The United States Court of Appeals for the Fourth Circuit affirmed a district court judgment that the National Labor Relations Board (NLRB) had no statutory authority to promulgate its Notification of Employee Rights Under the National Labor Relations Act, or “posting rule.” The Fourth Circuit thus joined the District of Columbia Circuit. The latest opinion is broader, however, than the D.C. Circuit opinion and limits the NLRB’s authority to promulgate substantive rules under the National Labor Relations Act (NLRA). Applied broadly, the opinion cautions agencies to carefully circumscribe their rules to the contours of statutory delegations and the purposes of enactment.
In Sum: The 4th Circuit succinctly states its conclusions:
We agree with the district court that the rulemaking function provided for in the NLRA, by its express terms, only empowers the Board to carry out its statutorily defined reactive roles in addressing unfair labor practice charges and conducting representation elections upon request. Indeed, there is no function or responsibility of the Board not predicated upon the filing of an unfair labor practice charge or a representation petition. We further note that Congress, despite having enacted and amended the NLRA at the same time it was enabling sister agencies to promulgate notice requirements, never granted the Board the statutory authority to do so. We therefore hold that the Board exceeded its authority in promulgating the challenged rule, and affirm.
The court’s analysis provides a structured section-by-section exposition of the National Labor Relations Act
Rule Refresher: Subpart A of the rule – and the point of contest in the case – requires that all employers subject to the NLRA must post a specific notice to employees, in conspicuous places, informing them of exact text of their rights under the NLRA, together with NLRB contact information.
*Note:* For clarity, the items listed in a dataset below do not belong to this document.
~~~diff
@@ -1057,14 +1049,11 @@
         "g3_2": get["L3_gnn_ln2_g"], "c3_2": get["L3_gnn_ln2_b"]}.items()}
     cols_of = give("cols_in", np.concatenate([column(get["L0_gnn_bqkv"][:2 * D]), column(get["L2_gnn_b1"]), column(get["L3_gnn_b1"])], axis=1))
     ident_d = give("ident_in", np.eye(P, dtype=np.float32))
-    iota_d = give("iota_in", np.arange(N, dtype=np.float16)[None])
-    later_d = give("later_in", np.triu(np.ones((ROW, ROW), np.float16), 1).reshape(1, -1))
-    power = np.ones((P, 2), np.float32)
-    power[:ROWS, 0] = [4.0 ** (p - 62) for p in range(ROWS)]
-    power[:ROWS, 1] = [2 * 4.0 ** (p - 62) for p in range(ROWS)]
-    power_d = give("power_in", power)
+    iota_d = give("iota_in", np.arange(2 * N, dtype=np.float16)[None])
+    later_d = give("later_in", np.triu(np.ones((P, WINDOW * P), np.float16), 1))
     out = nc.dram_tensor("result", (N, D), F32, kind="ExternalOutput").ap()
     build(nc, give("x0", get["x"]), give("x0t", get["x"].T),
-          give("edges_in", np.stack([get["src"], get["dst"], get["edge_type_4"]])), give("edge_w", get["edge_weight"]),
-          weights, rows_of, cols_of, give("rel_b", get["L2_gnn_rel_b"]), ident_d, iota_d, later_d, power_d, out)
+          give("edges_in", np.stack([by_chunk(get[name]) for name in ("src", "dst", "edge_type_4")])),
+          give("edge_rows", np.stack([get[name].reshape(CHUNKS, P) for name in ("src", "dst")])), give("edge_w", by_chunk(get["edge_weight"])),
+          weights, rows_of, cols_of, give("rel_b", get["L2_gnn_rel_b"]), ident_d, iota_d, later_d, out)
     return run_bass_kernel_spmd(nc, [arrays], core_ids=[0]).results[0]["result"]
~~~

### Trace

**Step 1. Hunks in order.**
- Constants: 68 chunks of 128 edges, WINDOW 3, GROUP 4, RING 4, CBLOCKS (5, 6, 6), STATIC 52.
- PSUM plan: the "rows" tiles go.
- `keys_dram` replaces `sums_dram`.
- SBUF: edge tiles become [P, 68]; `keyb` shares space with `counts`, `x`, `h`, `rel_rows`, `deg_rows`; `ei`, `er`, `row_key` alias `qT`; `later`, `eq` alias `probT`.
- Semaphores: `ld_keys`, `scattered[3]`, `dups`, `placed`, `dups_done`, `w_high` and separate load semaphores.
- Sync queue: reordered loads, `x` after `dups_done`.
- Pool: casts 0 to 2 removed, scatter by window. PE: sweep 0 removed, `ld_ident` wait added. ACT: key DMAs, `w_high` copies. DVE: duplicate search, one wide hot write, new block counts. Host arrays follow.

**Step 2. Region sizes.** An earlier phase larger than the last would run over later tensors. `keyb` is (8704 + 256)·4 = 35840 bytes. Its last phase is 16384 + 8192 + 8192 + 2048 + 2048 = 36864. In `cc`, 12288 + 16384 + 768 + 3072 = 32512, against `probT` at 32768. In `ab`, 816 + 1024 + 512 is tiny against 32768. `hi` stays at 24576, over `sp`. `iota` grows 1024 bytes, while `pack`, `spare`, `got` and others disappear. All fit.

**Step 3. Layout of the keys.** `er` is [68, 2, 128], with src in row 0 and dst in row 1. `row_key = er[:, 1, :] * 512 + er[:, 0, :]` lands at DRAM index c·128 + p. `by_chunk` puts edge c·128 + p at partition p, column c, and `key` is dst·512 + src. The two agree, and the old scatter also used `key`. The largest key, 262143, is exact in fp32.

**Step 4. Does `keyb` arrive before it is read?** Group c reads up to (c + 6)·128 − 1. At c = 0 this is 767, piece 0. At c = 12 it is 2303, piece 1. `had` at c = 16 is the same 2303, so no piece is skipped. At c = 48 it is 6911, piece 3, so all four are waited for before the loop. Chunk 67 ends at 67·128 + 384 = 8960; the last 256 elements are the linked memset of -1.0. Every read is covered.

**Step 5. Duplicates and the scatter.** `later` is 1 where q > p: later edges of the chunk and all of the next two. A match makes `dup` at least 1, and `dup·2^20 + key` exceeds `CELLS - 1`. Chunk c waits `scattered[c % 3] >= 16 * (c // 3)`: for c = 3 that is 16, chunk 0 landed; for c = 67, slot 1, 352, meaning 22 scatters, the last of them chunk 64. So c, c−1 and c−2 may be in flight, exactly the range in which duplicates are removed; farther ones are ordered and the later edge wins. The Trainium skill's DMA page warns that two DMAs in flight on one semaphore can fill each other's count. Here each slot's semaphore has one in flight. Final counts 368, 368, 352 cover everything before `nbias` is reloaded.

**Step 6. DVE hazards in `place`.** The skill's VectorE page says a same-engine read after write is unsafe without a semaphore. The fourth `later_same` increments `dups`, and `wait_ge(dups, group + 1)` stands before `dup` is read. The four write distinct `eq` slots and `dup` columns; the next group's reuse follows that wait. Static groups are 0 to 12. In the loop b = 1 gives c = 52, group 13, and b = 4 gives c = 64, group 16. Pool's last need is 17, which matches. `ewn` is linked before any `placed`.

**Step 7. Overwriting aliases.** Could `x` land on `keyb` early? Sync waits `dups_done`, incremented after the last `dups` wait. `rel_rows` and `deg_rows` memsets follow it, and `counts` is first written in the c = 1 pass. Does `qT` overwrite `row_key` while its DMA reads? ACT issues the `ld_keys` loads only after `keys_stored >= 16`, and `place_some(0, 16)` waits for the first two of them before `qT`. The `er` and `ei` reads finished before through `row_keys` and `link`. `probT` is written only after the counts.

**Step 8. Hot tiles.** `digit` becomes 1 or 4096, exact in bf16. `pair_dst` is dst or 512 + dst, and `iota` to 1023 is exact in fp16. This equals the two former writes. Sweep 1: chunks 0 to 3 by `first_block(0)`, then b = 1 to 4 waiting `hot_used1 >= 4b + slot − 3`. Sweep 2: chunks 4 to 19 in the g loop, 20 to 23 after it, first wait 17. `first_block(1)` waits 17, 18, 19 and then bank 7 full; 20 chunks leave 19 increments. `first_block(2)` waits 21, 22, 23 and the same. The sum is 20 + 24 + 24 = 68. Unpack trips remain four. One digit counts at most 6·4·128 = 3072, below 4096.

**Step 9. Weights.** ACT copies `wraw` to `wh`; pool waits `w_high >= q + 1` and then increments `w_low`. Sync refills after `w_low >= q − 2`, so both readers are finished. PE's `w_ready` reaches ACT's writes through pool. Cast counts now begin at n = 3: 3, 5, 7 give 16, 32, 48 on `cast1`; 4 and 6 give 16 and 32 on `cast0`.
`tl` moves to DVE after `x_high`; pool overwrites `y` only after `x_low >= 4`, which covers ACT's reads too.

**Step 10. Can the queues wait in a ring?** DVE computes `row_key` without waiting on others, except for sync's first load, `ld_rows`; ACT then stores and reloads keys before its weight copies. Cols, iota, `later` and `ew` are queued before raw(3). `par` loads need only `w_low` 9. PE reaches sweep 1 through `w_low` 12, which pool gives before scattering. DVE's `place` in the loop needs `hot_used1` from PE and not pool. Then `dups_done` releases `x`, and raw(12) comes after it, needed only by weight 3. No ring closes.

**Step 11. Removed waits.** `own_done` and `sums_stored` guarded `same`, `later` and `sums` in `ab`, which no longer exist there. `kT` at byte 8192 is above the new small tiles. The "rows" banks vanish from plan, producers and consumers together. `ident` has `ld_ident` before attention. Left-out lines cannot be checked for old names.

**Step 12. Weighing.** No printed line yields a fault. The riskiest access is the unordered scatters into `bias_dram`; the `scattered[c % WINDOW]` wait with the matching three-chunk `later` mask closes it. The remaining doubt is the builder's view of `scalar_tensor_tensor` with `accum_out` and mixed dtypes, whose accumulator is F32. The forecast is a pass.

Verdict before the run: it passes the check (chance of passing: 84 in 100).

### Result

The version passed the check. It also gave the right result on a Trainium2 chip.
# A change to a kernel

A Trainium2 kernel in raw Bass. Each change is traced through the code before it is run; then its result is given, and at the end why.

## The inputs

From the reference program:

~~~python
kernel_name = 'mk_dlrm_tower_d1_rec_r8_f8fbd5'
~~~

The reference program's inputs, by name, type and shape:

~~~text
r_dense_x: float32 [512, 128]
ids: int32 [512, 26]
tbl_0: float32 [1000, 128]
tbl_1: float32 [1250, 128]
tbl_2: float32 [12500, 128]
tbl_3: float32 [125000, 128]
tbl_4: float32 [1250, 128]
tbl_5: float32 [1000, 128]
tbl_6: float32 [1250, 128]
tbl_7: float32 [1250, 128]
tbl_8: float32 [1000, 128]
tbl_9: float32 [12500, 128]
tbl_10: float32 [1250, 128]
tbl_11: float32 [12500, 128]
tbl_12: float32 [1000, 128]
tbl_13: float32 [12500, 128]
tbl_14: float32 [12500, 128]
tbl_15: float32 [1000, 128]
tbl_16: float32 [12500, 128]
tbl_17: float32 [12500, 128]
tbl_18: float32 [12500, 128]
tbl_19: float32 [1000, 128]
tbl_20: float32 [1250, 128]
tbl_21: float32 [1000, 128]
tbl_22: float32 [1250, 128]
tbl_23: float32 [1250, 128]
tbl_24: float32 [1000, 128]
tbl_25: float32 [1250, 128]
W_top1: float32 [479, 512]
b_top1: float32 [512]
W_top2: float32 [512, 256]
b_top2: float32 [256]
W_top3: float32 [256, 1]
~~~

Subpart B makes failure to post the employee notice an unfair labor practice under the NLRA. Subpart C of the rule contains ancillary provisions that, like subpart B, depend on subpart A.
The NLRB conceded in the preamble to the rule that “[t]he NLRA is almost unique among major Federal labor laws in not including an express statutory provision requiring employers routinely to post notices at their workplaces informing employees of their statutory rights.” The court textually noted that the NLRB has rarely promulgated rules, and in a footnote, expressly noted that the only past imposition of such posting requirements were in remedial orders for a past unfair labor practice violation of the NLRA.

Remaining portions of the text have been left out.